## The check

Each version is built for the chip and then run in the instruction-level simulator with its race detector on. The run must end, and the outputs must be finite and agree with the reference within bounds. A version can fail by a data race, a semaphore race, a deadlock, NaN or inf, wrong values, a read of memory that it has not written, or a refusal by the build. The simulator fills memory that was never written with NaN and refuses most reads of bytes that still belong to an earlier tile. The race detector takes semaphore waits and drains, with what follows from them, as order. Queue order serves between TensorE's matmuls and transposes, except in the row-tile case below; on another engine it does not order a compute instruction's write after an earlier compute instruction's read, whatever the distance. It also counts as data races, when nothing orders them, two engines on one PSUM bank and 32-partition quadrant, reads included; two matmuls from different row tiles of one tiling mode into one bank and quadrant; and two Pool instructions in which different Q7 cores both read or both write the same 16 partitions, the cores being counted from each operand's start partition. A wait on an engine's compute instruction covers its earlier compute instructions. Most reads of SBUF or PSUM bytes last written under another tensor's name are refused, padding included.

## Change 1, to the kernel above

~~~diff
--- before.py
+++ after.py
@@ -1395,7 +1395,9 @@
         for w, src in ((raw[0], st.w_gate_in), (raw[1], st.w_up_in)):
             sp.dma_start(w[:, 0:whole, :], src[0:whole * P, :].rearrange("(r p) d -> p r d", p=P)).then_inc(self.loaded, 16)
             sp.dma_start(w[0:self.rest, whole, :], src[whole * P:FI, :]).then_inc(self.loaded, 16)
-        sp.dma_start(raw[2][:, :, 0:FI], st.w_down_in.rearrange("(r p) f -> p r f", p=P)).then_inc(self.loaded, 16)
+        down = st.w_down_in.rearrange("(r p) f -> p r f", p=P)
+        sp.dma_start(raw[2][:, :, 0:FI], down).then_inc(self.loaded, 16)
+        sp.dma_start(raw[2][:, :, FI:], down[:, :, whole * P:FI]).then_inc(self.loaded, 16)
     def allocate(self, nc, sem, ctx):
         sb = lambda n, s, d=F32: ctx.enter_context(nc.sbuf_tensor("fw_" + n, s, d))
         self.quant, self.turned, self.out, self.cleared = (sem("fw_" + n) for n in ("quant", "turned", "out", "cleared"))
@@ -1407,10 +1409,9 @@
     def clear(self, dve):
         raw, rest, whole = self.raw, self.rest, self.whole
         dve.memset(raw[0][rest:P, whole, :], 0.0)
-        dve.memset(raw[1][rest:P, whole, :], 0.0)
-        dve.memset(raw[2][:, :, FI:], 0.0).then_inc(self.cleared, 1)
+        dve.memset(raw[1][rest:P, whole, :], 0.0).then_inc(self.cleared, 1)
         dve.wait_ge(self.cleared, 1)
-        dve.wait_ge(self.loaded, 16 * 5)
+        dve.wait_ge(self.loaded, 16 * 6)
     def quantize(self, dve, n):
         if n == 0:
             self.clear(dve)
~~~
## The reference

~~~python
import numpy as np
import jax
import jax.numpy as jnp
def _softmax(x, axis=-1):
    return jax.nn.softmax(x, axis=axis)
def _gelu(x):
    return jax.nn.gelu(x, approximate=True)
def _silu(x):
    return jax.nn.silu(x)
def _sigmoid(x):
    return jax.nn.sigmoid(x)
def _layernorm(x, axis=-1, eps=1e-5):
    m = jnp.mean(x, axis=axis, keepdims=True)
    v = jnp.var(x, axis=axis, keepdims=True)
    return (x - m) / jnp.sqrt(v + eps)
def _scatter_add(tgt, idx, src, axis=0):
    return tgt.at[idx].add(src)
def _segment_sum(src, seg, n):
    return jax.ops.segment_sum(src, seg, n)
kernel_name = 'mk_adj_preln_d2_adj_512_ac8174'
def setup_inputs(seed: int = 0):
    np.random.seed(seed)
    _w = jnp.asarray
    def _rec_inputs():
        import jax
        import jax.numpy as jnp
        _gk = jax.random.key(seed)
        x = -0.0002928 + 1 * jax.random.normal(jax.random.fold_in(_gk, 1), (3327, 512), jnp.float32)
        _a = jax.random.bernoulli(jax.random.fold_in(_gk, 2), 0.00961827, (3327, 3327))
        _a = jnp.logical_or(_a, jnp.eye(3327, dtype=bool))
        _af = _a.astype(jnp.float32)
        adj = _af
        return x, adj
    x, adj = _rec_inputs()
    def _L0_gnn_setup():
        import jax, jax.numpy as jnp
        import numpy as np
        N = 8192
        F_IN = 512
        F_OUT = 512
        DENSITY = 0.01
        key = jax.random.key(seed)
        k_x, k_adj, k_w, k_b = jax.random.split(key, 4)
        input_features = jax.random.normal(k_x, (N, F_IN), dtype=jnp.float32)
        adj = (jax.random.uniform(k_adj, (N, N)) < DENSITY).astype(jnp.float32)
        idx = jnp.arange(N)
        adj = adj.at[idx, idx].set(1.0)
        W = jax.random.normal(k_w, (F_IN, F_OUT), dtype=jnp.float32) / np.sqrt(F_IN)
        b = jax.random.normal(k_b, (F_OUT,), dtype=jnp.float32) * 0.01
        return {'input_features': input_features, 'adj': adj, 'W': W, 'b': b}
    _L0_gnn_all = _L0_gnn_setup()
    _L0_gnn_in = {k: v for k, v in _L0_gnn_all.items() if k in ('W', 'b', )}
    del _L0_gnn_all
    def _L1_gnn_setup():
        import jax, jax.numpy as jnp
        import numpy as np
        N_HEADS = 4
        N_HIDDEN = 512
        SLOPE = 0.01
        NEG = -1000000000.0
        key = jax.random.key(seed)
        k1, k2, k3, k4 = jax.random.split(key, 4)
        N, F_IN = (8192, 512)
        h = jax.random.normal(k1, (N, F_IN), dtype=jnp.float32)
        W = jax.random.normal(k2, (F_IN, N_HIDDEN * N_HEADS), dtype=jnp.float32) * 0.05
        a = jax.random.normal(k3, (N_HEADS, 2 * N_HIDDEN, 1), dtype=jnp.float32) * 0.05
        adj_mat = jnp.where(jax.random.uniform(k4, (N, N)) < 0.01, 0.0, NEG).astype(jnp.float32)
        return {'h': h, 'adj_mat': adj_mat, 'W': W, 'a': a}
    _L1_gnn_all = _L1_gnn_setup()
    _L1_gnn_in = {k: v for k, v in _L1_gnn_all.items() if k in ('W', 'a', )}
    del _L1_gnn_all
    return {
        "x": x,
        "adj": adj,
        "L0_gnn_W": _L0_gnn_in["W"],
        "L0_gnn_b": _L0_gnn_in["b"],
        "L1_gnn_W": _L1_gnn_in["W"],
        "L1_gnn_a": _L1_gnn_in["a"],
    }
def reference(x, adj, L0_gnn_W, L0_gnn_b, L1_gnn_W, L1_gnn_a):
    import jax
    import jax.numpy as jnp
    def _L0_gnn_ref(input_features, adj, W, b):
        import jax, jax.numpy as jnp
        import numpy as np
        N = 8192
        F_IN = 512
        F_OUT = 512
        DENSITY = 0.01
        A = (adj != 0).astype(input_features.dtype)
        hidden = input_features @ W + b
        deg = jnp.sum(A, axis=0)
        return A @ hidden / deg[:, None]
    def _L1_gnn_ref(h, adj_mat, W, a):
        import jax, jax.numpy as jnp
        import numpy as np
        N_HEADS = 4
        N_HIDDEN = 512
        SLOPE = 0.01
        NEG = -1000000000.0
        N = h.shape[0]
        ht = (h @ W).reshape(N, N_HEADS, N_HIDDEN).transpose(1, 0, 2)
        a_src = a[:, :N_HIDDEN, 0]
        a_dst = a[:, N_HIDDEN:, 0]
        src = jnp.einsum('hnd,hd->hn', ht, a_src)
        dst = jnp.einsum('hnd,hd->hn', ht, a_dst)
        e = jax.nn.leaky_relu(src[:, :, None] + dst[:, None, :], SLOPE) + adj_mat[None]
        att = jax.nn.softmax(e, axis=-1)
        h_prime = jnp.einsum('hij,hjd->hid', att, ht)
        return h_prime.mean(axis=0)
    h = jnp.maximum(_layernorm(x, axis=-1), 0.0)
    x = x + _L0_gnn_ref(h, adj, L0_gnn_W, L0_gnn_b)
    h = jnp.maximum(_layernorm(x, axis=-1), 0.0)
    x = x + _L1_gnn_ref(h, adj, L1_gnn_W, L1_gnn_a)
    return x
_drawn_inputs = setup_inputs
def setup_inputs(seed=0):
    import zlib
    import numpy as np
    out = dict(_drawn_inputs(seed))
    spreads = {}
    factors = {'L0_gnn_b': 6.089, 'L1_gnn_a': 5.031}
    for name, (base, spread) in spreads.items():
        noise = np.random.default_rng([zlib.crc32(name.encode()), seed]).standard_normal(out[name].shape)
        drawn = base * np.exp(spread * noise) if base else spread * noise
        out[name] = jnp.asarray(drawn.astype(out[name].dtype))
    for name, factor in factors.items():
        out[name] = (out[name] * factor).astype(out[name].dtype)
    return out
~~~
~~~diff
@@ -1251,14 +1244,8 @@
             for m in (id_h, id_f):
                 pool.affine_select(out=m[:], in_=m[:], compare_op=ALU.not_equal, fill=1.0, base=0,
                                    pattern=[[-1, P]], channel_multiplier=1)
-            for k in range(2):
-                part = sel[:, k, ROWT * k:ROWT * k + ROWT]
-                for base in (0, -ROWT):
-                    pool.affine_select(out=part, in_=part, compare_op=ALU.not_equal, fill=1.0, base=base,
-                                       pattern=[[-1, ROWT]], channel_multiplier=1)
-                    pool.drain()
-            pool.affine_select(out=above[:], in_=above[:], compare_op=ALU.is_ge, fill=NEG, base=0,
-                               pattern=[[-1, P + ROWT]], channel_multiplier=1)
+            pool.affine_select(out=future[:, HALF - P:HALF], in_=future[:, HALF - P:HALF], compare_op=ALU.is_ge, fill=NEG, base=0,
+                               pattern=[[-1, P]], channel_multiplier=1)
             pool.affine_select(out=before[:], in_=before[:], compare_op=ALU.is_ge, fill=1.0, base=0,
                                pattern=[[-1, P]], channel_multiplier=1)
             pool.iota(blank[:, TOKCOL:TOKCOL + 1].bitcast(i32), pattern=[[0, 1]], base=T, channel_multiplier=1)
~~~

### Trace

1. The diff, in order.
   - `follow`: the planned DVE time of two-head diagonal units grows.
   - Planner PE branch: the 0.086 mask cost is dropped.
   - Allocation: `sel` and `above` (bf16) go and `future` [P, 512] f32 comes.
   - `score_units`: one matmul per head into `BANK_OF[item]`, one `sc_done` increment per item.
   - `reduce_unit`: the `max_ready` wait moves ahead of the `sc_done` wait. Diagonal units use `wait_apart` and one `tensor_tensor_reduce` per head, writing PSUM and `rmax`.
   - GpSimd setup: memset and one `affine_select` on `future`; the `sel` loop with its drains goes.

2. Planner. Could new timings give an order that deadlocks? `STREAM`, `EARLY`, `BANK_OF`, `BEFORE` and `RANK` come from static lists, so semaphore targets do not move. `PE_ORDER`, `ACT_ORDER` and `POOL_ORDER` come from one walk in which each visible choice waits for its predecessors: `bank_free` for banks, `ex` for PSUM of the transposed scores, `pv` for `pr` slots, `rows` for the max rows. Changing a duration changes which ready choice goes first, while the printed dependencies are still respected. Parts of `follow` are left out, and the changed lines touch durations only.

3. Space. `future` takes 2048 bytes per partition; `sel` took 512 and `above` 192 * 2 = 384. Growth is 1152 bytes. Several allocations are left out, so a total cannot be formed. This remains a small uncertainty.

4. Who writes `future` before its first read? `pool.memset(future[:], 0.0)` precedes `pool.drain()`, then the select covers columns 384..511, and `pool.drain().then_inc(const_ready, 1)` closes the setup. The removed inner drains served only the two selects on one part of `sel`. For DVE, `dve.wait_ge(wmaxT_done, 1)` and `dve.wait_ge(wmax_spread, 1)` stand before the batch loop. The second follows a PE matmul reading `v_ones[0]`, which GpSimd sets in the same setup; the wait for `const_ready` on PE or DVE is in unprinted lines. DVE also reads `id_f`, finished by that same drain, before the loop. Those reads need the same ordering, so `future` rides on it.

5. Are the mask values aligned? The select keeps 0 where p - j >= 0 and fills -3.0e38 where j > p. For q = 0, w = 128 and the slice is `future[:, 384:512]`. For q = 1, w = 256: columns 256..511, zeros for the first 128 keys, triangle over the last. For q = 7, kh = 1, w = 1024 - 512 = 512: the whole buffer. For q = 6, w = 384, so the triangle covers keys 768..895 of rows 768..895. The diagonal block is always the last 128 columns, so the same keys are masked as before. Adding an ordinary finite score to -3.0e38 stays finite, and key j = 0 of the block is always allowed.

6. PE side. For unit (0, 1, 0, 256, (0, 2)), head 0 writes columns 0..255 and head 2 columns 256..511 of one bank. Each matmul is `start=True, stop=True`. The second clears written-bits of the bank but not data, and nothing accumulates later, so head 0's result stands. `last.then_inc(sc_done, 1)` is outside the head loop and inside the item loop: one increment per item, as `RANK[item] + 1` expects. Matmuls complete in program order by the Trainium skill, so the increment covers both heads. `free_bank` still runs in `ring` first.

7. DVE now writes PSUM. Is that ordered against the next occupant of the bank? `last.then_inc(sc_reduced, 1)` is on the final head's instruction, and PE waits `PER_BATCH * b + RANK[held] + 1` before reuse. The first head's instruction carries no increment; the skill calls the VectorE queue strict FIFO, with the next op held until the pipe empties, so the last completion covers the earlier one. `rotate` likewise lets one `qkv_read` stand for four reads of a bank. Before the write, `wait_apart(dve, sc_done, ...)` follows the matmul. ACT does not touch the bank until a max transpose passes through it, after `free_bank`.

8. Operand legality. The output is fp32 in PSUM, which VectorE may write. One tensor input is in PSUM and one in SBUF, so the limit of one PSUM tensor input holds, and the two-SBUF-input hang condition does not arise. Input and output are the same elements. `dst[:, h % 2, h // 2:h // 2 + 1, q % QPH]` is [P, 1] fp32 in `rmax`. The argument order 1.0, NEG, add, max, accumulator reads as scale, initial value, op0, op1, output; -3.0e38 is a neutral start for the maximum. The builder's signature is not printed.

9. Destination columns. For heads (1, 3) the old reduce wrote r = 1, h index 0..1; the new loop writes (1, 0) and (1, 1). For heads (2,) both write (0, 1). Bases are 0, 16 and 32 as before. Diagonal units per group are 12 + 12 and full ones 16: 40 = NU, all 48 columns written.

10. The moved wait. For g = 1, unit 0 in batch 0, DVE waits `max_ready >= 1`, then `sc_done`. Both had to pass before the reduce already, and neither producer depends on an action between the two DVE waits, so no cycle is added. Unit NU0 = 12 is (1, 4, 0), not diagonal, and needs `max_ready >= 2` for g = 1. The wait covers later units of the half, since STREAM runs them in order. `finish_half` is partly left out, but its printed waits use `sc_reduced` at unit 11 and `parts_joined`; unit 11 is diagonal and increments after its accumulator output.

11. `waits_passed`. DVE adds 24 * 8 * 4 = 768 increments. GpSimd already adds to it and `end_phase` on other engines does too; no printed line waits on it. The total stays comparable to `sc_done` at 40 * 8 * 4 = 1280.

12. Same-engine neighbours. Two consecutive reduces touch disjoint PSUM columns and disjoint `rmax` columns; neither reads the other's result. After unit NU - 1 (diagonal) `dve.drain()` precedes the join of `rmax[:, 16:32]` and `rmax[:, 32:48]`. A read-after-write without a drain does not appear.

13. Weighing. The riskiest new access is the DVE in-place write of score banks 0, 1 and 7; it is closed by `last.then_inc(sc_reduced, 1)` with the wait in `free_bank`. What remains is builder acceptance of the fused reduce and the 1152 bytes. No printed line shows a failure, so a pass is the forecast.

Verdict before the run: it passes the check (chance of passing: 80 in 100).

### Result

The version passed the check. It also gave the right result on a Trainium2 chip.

====

Lines holding "total": copy each one from the records above.

3. Space. `future` takes 2048 bytes per partition; `sel` took 512 and `above` 192 * 2 = 384. Growth is 1152 bytes. Several allocations are left out, so a total cannot be formed. This remains a small uncertainty.
11. `waits_passed`. DVE adds 24 * 8 * 4 = 768 increments. GpSimd already adds to it and `end_phase` on other engines does too; no printed line waits on it. The total stays comparable to `sc_done` at 40 * 8 * 4 = 1280.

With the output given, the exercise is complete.